The painting had him in its
grip.
Five years later, it still does.
The oil painting has become
something of a mystery. Farmer can’t find information about the artist, and now
there’s a new twist to the puzzle — people are seeing images in the swirling,
brush strokes.
Farmer, who lives in Madison, says when he first walked
into the art shop five years ago, he couldn’t stop looking at the oil painting
in the ornate gold frame, but the price — a little more than $600 — was going to
take a hefty toll on his budget. He left without it.
But he couldn’t quit
thinking about the painting. After a restless night, he headed to the bank the
next morning, withdrew the money and purchased it.
But owning it wasn’t
enough.
Farmer felt driven to learn more about the work of
art.
The woman who sold him the painting told him that her father, an art
dealer in New York, purchased it in England in the 1940s.
With only that
to go on, and the signature "S. Edmund" in the bottom corner of the painting,
Farmer hit the Internet, trying to unearth something that would satisfy his
overwhelming, almost compulsive curiosity.

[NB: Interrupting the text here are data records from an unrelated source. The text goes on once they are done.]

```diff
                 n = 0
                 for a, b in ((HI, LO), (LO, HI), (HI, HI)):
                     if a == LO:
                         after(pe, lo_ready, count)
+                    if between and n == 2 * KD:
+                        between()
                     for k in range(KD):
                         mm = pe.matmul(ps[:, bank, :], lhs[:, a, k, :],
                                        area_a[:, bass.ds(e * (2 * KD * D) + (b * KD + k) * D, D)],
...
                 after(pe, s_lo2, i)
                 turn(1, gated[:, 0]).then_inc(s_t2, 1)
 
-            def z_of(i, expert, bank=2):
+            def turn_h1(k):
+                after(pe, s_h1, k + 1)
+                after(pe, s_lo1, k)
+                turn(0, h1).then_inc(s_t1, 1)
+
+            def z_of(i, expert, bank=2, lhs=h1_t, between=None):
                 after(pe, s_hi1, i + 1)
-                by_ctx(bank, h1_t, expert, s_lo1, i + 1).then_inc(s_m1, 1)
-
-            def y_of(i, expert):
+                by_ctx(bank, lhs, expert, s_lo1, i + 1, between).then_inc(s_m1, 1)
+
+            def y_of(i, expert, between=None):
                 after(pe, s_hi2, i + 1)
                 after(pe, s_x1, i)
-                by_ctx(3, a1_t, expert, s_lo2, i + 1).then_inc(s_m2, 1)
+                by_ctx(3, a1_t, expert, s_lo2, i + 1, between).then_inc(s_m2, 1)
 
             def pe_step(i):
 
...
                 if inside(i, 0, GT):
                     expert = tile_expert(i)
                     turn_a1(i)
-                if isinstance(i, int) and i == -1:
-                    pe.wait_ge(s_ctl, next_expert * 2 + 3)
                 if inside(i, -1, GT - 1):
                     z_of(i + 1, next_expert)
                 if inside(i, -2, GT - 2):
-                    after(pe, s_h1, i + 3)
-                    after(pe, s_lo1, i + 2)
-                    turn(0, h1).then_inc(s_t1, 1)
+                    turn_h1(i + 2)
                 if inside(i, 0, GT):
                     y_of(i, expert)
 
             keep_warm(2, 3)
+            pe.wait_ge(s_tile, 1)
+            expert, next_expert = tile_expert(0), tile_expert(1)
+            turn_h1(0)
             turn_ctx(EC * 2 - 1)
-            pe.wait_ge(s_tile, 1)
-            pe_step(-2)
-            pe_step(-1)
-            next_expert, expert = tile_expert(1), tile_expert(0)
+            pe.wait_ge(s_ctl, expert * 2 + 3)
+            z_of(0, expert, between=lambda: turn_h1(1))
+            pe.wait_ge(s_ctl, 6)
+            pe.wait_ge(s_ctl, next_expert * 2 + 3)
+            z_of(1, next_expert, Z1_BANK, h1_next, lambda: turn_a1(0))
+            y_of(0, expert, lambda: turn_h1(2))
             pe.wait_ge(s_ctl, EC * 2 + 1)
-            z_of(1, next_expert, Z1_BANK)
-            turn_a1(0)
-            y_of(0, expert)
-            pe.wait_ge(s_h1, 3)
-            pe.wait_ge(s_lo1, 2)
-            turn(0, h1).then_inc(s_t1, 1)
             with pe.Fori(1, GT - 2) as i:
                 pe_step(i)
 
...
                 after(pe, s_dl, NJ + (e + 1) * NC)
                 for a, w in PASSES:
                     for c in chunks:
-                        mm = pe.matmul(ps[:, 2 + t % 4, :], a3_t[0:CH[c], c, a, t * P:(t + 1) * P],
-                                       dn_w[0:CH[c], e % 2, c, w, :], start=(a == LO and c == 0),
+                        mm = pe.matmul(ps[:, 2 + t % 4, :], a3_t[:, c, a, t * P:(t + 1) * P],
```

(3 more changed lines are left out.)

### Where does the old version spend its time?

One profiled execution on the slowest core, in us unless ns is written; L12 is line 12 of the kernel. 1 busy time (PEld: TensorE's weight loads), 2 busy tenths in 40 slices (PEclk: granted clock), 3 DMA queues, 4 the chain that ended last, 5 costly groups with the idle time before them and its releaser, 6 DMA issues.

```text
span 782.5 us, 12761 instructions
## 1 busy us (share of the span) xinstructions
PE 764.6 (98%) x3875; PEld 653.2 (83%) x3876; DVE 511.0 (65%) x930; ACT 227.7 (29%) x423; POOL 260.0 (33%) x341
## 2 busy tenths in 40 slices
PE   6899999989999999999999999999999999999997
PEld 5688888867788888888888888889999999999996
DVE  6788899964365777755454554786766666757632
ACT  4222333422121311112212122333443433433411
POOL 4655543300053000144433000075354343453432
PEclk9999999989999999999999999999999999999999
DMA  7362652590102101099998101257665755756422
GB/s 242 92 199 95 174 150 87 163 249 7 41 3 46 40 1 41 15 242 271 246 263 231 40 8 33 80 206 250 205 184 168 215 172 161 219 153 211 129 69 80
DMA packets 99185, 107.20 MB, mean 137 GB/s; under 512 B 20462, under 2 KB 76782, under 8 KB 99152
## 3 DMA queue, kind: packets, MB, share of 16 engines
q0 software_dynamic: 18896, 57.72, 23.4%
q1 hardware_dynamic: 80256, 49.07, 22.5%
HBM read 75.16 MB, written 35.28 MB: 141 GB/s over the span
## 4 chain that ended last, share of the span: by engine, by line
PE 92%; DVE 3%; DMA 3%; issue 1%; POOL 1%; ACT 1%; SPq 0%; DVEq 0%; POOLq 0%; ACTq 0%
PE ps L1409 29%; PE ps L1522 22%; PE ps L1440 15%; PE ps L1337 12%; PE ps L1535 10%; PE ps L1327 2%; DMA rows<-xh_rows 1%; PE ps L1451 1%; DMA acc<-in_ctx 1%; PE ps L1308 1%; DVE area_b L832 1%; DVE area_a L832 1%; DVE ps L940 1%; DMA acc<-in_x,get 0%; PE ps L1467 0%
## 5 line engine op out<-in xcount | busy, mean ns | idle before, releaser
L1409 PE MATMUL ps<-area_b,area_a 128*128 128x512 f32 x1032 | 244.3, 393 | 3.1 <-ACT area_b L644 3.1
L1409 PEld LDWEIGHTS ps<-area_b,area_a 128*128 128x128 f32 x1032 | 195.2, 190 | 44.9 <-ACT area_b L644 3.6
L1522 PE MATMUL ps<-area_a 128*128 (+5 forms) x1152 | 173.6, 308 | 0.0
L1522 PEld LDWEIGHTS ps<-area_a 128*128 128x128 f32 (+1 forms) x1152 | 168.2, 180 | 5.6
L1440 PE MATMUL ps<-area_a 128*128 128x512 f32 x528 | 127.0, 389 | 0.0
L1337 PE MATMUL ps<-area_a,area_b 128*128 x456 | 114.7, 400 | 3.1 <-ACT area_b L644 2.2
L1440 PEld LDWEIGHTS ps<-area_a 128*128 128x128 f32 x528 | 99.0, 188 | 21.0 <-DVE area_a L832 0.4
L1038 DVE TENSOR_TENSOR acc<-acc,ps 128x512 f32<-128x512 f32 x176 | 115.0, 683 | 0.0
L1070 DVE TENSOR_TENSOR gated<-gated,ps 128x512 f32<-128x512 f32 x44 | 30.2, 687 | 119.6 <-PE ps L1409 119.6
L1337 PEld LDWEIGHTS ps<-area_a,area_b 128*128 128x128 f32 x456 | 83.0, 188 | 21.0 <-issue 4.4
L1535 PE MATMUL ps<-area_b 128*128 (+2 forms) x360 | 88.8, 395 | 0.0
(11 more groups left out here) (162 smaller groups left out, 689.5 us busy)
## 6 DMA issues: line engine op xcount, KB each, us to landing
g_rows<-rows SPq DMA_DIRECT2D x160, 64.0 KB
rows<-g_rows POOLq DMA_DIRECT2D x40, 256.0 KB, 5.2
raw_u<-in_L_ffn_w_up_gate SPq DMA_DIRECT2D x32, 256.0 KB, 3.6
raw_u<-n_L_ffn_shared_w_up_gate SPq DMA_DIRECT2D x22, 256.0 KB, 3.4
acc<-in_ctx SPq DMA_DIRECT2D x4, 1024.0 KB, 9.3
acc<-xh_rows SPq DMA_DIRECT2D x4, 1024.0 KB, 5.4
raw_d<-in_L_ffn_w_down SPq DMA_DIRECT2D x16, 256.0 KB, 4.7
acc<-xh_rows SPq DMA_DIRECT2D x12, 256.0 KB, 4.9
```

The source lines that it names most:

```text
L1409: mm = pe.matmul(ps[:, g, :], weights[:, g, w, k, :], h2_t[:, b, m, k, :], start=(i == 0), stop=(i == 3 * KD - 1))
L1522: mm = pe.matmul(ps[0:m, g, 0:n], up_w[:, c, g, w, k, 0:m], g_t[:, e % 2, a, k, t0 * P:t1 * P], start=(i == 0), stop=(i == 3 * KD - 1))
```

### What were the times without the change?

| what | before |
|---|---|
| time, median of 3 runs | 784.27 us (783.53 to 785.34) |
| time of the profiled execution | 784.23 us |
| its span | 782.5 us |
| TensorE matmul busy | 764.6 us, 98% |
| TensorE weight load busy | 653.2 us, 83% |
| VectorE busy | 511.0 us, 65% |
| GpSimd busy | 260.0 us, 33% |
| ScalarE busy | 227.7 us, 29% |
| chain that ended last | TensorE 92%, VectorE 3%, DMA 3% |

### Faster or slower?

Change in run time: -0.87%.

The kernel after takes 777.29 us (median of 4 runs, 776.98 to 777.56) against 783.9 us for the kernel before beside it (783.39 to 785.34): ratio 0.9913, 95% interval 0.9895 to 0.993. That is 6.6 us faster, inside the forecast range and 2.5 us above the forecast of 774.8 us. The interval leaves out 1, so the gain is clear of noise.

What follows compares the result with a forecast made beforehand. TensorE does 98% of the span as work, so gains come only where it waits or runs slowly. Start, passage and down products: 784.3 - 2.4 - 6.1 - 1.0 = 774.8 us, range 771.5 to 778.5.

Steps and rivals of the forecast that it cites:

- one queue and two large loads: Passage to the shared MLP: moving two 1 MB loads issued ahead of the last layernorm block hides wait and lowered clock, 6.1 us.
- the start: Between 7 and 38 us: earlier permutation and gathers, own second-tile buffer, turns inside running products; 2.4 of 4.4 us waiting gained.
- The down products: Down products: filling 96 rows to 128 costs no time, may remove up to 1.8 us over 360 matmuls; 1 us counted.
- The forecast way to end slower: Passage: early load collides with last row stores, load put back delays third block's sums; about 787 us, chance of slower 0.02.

In the meantime, the painting
continued to weave its spell on others. People who visited him were drawn to
it.
Three years ago, when moving from a home in Winston-Salem back to
Madison, Farmer propped the painting on his porch while he loaded a truck with
furniture. A man driving by in a Jaguar spotted the painting, turned his car
around, parked, walked straight to the porch and gazed at the painting in
silence.
"For 15 minutes, he stared at the picture," says Farmer, who
grew uneasy with the man’s attention. Finally, the man asked Farmer if he’d sell
it. Farmer refused repeatedly, growing nervous from the man’s persistence and
frustrated about his difficulty in communicating.
Farmer put the painting
in the front seat of the truck and drove away, leaving the man standing on the
porch. When he returned to pack more belongings, there was a note on the door.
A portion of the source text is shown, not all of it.